Thursday, September 24, 2009

I've Been Sent a Howler!

Not one of these, he's a little canine friend. Because I don't have enough to do, or enough people to keep alive and fed. In order to appreciate this story, I need to go back a few weeks.

Our dog Jill is getting old, fat and sassy. She has begun relieving herself on the basement carpet at night if we don't shut our bedroom door tightly. We've had her a long time, but incontinence is a bit of a deal breaker for me. (hear that boys? you've been warned!) A few Saturdays ago, Lewis was out of town, but it was okay because there was a church dinner. If I don't have to cook, all is right with the world. There was some sort of scout recognition and the big boys had to be early, so I sent them walking to the church. A few minutes later, I get a call from Dainon. "Mom, Jill just got hit by a car."
"What?! Are you joking? Is she dead?" There was a slightly hopeful sound to my voice.
"No, she's just limping on her back foot." Dang.
I went to pick her up, and found that she'd followed Dainon, and he hadn't sent her home. So she went and got herself run over, but not enough to finish the job.
Don't hate me, I'm not an animal person. I'm a people person. I like animals just fine, but they aren't on the same tier to me as humans.
Her back paw was injured. I looked at her, and saw dollar signs. I knew that I was going to miss that lovely dinner that I didn't have to cook. I was going to miss my boys' recognition, and everyone was going to think I was one of those flaky moms that just drop their kids off at stuff.
I called Lewis.
"Honey, Jill's been hit by a car. Where's your gun?"
"What?! How is she? How bad is she hurt?"
"She probably has a broken paw. Can I put her down? Please?"
"No."
Double Dang.
I didn't know if I actually could pull the trigger. Then I thought about her poop on my freshly shampooed carpet, and I thought I could. Lewis' dad told me about when his wife's cat came home badly injured with intestines hanging out. He knew the vet bills would be big, so he got out his 22 and took matters into his own hands. He washed, dried and fluffed the kitty back up. Then he curled it up under a bush like it was sleeping.
"Oh, look honey, I've found your cat."
"Ooo," she cooed "It looks like she went in her sleep."
He smiled.
I called him, and asked him to come up for a visit.
A week after this happened, Lewis came home with this little creature.

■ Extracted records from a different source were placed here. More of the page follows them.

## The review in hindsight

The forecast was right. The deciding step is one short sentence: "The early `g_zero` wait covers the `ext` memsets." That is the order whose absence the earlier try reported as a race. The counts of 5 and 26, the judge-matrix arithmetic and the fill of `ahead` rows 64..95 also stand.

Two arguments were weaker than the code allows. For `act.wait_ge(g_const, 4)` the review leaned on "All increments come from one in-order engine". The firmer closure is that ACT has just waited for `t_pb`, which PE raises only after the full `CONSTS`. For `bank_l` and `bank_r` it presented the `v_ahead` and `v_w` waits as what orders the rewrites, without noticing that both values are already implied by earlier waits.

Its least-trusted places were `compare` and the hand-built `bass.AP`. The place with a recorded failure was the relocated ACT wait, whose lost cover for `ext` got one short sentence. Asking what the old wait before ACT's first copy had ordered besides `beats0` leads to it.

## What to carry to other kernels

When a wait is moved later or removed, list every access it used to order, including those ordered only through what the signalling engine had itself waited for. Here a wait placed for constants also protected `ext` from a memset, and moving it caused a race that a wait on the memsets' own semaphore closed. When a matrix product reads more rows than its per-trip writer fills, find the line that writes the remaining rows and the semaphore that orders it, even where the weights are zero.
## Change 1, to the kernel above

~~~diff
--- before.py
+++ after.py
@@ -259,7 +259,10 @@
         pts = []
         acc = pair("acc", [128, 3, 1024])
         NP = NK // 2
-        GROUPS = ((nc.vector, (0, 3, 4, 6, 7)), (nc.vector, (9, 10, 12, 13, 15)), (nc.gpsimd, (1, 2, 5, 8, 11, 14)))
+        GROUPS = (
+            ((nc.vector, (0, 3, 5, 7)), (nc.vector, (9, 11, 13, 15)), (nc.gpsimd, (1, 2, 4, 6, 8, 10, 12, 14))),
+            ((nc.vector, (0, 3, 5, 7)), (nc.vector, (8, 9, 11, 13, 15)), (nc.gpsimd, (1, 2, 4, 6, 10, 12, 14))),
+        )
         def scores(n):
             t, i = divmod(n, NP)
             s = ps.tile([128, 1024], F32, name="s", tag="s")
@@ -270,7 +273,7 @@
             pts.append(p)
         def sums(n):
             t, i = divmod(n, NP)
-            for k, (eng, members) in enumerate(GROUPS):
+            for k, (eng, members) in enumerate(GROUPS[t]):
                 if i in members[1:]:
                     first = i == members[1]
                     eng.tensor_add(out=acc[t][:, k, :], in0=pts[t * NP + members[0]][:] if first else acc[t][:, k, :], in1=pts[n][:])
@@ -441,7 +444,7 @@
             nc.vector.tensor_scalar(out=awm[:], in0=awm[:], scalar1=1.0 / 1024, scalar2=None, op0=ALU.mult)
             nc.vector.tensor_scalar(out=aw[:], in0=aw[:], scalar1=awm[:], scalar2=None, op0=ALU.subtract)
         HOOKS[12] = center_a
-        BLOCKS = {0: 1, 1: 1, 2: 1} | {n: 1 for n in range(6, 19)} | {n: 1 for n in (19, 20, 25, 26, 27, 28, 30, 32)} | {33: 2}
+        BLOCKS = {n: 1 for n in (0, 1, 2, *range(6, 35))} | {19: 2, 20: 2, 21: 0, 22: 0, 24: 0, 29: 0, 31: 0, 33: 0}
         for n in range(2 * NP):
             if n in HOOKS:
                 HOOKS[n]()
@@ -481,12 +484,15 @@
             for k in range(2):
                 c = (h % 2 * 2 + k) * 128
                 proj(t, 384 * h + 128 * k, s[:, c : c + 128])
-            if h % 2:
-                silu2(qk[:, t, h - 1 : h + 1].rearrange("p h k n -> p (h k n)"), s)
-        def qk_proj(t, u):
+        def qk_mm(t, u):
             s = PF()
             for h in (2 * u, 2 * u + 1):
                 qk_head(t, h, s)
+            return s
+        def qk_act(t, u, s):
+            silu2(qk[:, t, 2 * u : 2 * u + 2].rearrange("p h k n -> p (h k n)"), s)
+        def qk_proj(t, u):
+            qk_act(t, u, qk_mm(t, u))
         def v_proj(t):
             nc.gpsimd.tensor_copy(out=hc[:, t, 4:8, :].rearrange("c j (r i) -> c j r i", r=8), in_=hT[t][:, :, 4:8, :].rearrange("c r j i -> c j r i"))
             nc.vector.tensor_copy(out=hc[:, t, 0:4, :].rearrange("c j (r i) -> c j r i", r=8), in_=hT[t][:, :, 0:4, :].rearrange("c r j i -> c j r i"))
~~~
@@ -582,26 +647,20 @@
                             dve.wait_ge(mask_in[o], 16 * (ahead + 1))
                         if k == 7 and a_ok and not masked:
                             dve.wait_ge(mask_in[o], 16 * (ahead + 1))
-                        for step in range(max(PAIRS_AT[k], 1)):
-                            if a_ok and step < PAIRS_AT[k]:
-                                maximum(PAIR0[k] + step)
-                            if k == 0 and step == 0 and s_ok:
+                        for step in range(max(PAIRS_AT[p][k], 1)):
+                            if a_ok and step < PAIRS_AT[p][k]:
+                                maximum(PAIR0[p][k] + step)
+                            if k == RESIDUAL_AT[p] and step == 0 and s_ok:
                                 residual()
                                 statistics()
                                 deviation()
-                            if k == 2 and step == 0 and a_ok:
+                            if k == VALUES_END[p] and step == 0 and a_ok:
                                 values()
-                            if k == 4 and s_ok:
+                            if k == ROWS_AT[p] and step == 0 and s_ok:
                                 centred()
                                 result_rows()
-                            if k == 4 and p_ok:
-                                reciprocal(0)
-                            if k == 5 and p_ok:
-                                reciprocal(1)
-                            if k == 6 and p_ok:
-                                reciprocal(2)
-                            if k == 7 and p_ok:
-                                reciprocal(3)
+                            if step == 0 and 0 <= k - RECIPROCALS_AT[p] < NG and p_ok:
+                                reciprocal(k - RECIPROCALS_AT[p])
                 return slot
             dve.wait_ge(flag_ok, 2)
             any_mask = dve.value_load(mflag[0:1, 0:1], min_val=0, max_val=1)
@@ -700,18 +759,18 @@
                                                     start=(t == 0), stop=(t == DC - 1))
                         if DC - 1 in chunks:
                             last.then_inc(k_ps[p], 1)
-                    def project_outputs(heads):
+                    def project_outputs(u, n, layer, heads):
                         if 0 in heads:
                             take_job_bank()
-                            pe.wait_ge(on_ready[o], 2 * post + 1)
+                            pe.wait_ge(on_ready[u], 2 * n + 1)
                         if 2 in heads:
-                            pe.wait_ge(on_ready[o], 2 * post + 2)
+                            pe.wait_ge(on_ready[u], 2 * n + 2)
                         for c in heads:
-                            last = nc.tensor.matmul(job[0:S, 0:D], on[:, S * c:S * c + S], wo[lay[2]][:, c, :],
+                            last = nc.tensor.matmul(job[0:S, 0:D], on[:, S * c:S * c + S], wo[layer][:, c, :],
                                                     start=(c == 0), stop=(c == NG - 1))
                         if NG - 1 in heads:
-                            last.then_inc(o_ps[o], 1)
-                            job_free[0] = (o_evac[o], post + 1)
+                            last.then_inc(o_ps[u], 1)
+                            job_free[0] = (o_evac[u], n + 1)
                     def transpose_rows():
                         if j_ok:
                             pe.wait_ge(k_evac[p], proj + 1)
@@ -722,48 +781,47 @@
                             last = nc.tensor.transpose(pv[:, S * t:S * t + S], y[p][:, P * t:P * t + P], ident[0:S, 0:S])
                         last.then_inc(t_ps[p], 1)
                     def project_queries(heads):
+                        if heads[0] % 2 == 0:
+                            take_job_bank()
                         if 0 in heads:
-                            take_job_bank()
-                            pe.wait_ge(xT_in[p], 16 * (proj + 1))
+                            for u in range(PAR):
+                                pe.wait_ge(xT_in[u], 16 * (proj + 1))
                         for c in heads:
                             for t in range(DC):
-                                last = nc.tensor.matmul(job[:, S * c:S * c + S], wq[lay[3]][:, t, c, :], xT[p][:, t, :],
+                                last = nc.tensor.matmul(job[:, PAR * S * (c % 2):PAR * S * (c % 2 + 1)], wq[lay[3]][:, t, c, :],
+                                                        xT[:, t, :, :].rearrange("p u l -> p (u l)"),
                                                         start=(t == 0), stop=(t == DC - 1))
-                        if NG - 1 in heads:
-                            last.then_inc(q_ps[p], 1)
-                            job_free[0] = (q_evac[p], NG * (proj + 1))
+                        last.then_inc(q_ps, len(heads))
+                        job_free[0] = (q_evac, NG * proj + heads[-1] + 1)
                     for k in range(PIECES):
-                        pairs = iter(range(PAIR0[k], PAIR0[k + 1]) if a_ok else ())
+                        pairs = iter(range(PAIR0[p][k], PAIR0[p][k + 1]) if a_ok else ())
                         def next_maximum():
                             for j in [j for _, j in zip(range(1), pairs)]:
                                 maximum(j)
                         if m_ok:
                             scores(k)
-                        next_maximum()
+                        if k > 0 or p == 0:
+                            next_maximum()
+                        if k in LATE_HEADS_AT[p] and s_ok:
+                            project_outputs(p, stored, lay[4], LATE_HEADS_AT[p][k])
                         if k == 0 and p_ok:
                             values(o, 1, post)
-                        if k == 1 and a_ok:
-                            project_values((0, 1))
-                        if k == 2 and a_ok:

His friend from work had been begging us to take him. I'd been saying no, no, never. But they desperately needed a babysitter for the weekend. So, there he was, looking like some unholy combination of rat, monkey and dog. I approached him and he stood on his hind legs. I lifted him up from under his arms like a baby, and something magical happened: He put his arms around my neck and hugged me tightly. I'm not kidding. His breed has double jointed paws and can use them a lot like arms. He imprinted on me like some kind of werewolf in a vampire novel. I am now his whole world. Know what he's doing in this photo? Waiting and howling for me to come home. At first it was a little irritating not being able to take so much as a step without bumping into him, but he's relaxed a bit. He's quite naughty and steals food. When he's home alone, he has to be in his crate or he marks things (oh, the incontinence of it all!) But we like him. He makes us laugh. Violin practice is one of our favorite times now, see why?



*Oh, and Jill is still alive, and her paw is healing nicely.

7 comments:

Jenn said...

My kids got a kick out of the video. So what should your kids do when YOU get incontinent? Just for future reference.

EarlGirl said...

Um, floral scented diapers?

Teachinfourth said...

I'm with you - totally not an animal person...people all the way.

Michelle said...

The video cracked me up, but not near as much as, "Honey, the dog got hit by a car. Where's your gun?" The next time i have a pet issue, I'm definitely calling you! And, I can put the loaded gun right into your hand, all you have to do is pull the trigger. :) My father-in-law call it the three S's of stray pets-- shoot, shovel and shut-up.

Jana said...

Okay. Let me get this straight....

1. you don't like dogs.
2. you are excited when your dog might be dying.
3. you let your husband bring home a new dog.
4. your old dog is still not dead.

I have just decided that you are going to be translated.....very soon.

And thus the reason you were blessed with boys.

Home of the Muddy Kids said...

Way to hang in there, Jill! Can I shoot the howler? (o:

MamaBird said...

So glad you are "back"! People are at the top of my "list" as well. Animals are "nice"... that doesn't always score me points.